We also found that the responsiveness of firms to higher energy costs in terms of the probability of them re-locating was about twice as large for high energy users than for low energy users. This suggests one reason why governments might want to find means of reducing the financial burden of climate policies on high-energy use sectors.

We are not able to determine whether countries are setting environmental standards below socially efficient levels in order to attract and maintain firms, as this would require some measure of the social cost of pollution. Particularly in the case of climate change, these costs are hard to estimate. But our results indicate that countries should not expect many domestic firms to leave in the short term as a result of regulations that lead to increases in the costs of production for manufacturing firms.
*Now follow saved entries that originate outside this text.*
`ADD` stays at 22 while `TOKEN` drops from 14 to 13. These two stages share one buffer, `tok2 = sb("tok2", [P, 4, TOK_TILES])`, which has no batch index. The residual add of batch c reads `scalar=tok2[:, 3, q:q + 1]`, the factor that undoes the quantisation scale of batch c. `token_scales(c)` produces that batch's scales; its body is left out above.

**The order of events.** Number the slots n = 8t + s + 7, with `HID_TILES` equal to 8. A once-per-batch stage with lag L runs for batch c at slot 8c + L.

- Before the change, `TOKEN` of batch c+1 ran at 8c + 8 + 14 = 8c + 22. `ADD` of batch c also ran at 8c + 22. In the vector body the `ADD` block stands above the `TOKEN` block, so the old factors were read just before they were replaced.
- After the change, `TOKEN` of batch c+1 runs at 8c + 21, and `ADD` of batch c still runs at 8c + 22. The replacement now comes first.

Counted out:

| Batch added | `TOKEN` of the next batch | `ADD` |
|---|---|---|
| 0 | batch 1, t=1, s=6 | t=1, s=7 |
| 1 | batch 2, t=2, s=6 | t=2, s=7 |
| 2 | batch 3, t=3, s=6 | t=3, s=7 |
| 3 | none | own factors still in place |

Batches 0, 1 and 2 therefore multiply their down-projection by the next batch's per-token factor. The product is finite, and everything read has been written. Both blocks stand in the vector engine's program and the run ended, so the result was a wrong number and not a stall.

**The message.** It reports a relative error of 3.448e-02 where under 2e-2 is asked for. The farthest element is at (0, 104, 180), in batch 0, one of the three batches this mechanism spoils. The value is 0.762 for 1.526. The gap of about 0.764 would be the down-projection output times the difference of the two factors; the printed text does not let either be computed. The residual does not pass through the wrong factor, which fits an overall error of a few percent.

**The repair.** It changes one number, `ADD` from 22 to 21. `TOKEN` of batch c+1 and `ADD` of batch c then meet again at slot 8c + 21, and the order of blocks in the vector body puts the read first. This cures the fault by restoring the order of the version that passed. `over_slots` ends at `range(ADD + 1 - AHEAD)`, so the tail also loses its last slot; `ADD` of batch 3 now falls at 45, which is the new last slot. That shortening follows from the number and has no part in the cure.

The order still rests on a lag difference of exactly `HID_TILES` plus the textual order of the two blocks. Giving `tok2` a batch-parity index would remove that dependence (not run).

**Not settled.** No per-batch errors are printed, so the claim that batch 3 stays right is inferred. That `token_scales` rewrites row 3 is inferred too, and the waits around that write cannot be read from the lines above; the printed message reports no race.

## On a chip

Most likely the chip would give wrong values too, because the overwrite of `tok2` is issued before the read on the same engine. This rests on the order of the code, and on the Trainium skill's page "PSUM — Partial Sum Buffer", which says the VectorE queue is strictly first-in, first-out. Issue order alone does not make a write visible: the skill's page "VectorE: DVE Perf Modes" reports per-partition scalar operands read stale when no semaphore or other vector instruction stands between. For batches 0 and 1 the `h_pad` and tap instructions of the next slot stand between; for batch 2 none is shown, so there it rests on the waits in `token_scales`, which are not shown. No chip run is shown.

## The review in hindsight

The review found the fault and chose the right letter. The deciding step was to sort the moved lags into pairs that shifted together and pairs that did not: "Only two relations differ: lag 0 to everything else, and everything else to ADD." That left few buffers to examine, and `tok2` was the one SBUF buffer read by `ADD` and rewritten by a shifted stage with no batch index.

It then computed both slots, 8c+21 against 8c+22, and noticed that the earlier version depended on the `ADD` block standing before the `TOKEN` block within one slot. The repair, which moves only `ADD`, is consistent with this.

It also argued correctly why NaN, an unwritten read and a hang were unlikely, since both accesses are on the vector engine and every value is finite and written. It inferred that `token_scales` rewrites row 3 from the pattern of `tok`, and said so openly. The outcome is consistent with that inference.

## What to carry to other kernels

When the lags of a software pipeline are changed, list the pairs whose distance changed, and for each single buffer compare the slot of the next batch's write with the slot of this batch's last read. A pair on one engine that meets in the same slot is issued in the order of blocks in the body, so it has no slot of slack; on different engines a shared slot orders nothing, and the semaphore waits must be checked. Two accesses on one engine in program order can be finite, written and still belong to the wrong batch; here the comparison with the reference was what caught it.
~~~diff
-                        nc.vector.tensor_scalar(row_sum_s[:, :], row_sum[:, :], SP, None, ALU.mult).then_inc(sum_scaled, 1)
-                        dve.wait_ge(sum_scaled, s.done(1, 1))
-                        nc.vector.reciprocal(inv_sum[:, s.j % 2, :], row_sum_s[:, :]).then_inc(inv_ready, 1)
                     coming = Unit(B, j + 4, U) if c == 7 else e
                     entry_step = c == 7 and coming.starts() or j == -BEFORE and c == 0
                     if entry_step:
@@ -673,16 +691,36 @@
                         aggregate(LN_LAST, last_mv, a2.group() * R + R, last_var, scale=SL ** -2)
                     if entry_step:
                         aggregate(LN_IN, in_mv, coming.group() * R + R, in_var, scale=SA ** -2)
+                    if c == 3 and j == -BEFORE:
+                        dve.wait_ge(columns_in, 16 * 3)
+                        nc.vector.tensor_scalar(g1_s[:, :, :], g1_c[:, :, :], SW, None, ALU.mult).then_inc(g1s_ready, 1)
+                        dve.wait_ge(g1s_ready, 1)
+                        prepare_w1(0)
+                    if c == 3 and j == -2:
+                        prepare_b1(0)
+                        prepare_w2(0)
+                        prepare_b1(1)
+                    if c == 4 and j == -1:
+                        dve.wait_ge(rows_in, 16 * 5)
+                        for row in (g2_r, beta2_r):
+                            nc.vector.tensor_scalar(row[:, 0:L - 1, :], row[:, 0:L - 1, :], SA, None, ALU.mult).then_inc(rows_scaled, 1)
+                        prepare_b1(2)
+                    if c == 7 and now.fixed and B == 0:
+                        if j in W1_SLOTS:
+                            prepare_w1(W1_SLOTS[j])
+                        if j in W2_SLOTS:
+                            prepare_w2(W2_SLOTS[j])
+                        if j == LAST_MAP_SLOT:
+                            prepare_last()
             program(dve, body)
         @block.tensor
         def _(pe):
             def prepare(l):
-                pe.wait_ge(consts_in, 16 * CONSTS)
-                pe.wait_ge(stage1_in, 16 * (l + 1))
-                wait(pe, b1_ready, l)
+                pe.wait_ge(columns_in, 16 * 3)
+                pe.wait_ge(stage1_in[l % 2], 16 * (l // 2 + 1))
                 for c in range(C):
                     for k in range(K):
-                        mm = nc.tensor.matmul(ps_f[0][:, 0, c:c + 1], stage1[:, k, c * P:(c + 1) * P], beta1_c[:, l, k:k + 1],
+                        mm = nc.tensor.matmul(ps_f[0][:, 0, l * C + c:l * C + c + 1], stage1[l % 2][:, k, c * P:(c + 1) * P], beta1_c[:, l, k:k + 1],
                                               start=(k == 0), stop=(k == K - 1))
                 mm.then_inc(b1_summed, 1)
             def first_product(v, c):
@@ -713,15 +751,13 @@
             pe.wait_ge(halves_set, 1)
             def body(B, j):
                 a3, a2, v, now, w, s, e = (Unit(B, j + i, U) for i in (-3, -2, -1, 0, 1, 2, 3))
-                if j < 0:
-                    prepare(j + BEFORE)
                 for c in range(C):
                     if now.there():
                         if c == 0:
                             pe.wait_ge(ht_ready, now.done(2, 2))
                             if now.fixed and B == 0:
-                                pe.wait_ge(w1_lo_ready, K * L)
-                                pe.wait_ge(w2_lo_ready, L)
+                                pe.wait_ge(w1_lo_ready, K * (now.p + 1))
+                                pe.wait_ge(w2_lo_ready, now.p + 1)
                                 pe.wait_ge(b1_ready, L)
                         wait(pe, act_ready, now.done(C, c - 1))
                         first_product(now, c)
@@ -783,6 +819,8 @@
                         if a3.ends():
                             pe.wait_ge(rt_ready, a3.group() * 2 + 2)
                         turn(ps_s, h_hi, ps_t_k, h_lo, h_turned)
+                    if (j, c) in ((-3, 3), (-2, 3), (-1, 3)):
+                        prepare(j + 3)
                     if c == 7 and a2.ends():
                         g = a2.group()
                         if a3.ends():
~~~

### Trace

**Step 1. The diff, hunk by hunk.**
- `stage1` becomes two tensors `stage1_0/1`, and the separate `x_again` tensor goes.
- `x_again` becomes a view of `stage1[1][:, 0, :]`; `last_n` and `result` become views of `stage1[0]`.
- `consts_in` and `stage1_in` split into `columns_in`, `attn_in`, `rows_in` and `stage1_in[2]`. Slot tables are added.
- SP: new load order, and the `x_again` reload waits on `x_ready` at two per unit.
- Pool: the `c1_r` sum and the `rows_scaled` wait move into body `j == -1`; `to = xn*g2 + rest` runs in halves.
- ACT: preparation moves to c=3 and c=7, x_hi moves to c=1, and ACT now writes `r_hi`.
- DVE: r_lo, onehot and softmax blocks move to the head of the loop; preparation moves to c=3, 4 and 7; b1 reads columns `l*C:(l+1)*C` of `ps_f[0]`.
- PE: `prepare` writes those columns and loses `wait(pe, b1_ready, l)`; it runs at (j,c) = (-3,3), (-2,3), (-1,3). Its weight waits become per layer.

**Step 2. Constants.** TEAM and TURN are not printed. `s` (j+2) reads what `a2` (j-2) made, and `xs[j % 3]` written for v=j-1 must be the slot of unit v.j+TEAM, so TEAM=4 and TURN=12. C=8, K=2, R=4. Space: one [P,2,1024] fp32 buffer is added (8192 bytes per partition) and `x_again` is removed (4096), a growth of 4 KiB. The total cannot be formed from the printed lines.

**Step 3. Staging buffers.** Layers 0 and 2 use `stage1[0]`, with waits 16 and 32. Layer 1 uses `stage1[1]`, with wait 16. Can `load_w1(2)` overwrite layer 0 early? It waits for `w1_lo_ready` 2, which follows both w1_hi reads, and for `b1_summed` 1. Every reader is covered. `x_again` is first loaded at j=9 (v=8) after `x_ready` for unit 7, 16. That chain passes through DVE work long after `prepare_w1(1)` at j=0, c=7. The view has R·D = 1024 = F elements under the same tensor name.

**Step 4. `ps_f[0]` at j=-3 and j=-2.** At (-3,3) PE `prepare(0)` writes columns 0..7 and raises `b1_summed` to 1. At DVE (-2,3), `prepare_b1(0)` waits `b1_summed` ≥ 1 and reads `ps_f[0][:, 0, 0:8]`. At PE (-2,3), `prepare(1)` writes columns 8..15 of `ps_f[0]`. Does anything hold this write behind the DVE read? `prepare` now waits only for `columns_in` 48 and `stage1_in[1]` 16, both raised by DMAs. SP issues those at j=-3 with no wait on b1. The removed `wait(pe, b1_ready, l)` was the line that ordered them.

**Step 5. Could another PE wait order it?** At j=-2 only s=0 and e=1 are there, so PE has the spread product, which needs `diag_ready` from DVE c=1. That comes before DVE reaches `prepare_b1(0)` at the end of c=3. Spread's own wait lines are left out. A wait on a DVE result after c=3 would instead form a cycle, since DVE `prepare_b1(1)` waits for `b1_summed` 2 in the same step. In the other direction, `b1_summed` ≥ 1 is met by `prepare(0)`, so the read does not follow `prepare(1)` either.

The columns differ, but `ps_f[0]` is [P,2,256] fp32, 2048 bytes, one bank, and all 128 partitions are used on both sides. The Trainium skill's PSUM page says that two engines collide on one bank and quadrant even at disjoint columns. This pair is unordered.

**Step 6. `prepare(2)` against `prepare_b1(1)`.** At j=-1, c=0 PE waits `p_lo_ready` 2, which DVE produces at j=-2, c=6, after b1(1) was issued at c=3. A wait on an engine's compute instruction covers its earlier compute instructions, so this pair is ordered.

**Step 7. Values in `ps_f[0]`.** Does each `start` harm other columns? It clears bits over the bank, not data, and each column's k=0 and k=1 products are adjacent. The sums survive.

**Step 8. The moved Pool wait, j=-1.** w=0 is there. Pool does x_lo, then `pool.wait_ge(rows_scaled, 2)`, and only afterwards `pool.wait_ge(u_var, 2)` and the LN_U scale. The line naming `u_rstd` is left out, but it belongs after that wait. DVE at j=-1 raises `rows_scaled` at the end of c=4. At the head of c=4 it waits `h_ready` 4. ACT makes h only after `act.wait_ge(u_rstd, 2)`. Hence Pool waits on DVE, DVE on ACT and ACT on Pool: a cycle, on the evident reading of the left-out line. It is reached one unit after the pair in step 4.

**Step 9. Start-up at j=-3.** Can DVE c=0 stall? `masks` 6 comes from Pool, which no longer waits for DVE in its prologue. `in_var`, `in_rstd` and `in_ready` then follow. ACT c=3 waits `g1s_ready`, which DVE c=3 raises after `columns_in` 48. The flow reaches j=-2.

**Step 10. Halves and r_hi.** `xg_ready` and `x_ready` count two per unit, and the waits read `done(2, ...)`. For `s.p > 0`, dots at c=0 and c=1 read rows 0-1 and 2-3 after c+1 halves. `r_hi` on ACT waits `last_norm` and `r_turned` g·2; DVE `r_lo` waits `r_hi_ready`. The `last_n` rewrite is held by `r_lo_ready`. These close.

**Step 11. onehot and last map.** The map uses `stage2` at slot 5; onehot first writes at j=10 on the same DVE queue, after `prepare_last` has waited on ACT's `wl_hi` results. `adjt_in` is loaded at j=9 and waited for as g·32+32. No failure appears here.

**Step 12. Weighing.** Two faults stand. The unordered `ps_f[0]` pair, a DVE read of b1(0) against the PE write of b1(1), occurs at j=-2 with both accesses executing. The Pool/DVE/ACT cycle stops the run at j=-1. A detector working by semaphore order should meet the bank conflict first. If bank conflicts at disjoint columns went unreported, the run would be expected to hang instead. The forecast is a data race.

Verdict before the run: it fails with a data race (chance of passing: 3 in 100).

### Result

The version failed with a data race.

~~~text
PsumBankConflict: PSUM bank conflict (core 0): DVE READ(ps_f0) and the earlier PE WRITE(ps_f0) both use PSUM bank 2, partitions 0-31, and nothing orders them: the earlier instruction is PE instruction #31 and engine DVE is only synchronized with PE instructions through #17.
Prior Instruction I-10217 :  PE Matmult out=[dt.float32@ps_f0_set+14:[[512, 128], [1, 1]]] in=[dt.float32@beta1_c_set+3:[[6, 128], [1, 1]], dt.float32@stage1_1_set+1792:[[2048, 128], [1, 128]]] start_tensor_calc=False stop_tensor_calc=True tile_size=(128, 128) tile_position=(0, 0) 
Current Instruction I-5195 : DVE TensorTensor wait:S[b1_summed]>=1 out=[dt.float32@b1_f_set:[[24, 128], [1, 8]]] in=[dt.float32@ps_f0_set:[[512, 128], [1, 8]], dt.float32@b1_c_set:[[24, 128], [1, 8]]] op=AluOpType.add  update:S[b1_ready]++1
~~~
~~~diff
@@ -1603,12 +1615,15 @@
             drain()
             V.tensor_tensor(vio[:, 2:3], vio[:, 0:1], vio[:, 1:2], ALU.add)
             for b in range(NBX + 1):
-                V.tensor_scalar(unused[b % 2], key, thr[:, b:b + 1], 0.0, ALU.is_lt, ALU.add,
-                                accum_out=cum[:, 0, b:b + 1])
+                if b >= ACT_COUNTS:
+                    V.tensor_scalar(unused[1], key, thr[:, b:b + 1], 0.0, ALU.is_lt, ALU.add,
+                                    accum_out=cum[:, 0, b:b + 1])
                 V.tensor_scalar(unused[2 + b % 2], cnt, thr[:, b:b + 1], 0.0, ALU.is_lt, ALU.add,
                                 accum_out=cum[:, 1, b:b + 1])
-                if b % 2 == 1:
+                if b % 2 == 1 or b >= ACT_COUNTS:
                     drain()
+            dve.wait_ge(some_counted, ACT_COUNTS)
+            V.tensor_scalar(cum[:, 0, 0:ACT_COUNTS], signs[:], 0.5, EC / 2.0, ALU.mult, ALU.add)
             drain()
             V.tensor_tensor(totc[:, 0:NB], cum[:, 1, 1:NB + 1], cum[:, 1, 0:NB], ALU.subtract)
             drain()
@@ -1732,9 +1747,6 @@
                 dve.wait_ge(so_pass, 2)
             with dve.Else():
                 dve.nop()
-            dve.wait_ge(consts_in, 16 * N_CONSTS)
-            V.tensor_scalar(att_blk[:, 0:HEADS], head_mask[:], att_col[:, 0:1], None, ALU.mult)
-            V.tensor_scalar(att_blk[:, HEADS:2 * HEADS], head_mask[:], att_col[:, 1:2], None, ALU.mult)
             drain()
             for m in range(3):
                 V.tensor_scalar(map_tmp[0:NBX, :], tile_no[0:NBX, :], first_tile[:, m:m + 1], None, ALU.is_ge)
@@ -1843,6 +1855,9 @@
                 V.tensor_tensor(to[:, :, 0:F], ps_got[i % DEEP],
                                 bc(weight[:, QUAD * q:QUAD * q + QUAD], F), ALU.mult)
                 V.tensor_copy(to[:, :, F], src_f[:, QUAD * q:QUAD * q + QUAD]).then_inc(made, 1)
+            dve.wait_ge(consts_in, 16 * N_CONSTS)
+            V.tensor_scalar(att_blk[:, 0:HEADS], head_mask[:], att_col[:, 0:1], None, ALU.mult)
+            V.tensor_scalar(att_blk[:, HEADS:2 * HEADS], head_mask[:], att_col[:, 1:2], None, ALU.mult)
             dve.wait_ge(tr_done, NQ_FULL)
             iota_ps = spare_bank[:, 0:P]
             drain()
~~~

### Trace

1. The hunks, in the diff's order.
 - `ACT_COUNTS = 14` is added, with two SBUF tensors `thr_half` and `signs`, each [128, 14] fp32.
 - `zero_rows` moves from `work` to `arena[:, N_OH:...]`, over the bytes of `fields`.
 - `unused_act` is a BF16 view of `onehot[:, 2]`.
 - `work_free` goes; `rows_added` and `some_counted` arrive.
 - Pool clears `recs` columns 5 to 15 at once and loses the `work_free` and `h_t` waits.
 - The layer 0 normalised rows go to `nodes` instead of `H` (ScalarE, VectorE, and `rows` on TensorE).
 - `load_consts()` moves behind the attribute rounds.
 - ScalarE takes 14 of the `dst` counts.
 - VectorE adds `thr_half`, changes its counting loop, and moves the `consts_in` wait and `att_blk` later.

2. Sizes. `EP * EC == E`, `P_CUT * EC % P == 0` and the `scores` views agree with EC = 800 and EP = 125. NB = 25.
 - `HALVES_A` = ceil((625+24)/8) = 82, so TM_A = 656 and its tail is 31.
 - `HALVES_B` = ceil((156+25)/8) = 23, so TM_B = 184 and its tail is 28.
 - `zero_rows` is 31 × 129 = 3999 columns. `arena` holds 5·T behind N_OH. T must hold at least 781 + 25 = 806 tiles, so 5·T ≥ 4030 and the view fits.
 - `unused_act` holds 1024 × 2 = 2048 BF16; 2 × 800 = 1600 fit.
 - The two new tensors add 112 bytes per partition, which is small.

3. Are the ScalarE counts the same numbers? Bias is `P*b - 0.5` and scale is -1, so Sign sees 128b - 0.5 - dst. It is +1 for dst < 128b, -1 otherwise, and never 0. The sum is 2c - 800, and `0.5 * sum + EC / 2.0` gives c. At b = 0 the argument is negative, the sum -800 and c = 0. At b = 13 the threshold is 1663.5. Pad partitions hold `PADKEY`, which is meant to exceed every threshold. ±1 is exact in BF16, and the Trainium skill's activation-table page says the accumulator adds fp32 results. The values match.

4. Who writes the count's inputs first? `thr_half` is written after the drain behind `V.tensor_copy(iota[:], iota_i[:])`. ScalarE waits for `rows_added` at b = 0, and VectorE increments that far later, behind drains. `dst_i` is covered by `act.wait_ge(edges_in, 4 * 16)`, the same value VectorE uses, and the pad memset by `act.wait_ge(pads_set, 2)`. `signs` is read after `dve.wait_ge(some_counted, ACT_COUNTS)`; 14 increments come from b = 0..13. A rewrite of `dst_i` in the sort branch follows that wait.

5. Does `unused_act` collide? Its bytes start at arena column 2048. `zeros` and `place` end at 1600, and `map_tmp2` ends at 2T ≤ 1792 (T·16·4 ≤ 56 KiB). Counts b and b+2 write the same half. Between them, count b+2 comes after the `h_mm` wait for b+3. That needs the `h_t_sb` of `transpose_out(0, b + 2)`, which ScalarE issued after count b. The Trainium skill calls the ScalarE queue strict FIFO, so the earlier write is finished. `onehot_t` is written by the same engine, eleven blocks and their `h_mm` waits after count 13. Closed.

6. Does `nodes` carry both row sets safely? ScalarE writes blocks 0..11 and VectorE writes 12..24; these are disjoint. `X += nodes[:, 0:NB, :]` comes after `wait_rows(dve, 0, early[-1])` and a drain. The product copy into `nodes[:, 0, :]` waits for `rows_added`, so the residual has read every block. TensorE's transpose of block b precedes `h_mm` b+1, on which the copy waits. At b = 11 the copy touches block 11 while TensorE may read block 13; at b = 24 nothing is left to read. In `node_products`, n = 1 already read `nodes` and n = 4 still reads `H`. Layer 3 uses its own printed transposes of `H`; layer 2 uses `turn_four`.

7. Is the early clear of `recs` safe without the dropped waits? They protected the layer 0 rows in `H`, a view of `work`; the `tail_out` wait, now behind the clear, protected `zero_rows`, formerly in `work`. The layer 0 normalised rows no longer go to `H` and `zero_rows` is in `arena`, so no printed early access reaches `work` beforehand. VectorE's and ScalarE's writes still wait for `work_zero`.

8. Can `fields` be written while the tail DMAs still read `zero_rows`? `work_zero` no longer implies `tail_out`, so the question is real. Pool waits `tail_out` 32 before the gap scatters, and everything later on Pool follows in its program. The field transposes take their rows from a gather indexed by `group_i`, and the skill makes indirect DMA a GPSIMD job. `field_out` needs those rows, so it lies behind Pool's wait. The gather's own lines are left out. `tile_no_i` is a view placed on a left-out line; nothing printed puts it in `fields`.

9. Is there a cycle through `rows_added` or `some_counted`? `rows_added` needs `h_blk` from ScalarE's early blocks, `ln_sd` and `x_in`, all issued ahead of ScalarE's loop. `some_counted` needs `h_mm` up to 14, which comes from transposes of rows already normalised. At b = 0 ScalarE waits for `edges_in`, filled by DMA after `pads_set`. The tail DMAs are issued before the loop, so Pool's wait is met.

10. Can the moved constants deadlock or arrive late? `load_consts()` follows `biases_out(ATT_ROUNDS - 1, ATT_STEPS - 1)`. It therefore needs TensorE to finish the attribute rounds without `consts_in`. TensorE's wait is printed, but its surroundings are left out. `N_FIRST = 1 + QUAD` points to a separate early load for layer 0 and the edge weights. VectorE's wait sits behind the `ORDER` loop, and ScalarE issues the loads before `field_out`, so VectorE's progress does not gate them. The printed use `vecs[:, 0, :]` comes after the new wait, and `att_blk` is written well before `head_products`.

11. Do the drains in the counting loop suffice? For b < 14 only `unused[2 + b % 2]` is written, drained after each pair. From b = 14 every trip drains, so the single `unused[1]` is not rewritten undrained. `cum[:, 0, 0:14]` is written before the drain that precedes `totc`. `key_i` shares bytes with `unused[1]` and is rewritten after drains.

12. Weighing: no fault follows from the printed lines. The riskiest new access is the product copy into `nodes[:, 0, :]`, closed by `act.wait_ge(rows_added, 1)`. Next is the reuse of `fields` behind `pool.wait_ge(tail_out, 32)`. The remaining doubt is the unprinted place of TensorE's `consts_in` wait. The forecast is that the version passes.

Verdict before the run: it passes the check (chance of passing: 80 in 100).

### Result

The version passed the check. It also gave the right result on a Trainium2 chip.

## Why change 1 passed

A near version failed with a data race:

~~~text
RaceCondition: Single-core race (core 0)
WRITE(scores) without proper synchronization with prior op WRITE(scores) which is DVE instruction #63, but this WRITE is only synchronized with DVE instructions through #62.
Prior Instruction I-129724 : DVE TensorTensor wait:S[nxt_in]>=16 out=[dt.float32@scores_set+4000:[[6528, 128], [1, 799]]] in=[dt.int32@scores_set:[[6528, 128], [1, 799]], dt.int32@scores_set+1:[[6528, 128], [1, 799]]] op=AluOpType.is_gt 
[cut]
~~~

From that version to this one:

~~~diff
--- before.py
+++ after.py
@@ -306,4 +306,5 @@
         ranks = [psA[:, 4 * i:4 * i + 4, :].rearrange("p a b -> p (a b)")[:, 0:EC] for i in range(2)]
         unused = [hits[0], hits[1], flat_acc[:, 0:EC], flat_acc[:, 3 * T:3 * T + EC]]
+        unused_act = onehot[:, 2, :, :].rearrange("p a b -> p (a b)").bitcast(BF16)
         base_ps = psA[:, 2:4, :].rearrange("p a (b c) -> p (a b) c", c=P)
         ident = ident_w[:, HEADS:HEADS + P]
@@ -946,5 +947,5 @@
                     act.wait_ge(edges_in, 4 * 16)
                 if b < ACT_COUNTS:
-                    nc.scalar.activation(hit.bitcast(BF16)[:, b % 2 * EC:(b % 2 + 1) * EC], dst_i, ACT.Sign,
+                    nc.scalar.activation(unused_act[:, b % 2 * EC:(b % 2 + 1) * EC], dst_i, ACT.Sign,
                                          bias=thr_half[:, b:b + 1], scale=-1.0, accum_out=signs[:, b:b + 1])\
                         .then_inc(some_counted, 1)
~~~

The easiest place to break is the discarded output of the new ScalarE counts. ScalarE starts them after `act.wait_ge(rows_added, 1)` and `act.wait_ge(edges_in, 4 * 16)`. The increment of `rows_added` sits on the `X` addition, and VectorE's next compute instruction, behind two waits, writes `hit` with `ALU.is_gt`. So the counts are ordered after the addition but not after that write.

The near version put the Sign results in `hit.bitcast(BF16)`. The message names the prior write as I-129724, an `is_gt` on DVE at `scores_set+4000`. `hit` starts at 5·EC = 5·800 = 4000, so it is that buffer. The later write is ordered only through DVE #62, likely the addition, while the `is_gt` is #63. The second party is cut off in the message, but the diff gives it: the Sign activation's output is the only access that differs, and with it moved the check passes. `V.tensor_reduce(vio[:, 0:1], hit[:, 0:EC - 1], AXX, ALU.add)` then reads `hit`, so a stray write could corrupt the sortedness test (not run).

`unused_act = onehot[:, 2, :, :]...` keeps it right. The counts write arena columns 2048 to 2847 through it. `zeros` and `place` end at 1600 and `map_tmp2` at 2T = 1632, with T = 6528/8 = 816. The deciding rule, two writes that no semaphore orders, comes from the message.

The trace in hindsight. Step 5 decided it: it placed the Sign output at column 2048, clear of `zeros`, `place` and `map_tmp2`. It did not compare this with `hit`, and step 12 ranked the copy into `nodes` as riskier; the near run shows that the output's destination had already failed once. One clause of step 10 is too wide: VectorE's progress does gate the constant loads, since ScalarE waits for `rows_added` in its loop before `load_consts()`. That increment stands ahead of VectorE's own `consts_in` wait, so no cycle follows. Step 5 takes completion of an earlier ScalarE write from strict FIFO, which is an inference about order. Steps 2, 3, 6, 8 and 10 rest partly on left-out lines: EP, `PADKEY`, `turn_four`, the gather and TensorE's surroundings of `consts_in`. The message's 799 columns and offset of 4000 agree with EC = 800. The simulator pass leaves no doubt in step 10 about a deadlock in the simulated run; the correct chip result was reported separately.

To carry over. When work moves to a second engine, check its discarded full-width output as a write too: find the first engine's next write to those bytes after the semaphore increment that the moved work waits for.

It may, however, be modestly more difficult to attract foreign firms when domestic climate policy is strengthened in a way which increases end-user energy prices. If this is a significant concern of policy-makers, then this would place more importance on a coordinated regulatory frameworks across countries.

Finally, it is important to note that the effects of variations in electricity prices were explicitly modelled here, not the effects of price changes for all energy inputs which firms make use of. This would clearly be a potentially interesting extension to the paper. Since a carbon tax would also affect the prices of fuels which can substitute for electricity as inputs to production, our results do not show the full effects on carbon leakage or on firm location decisions of such a tax. Moreover, we do not model the link between environmental policy-setting and electricity prices, which is important since, as noted, many factors jointly determine these energy prices. The dynamics of the problem are also not studied in this paper, apart from an investigation of the effects of using lagged prices. Given the typical investment cycles of particularly high-energy intensity industries, then over the longer term (say >20 years), we might see much bigger effects on relocation decisions of sustained differences in wholesale energy prices. However, the data set does not enable us to test for such long-run dynamics. Finally, one might anticipate that firm size would co-determine the probability that a firm would choose to re-locate in response to higher energy costs. Again, this is not investigated in the present paper.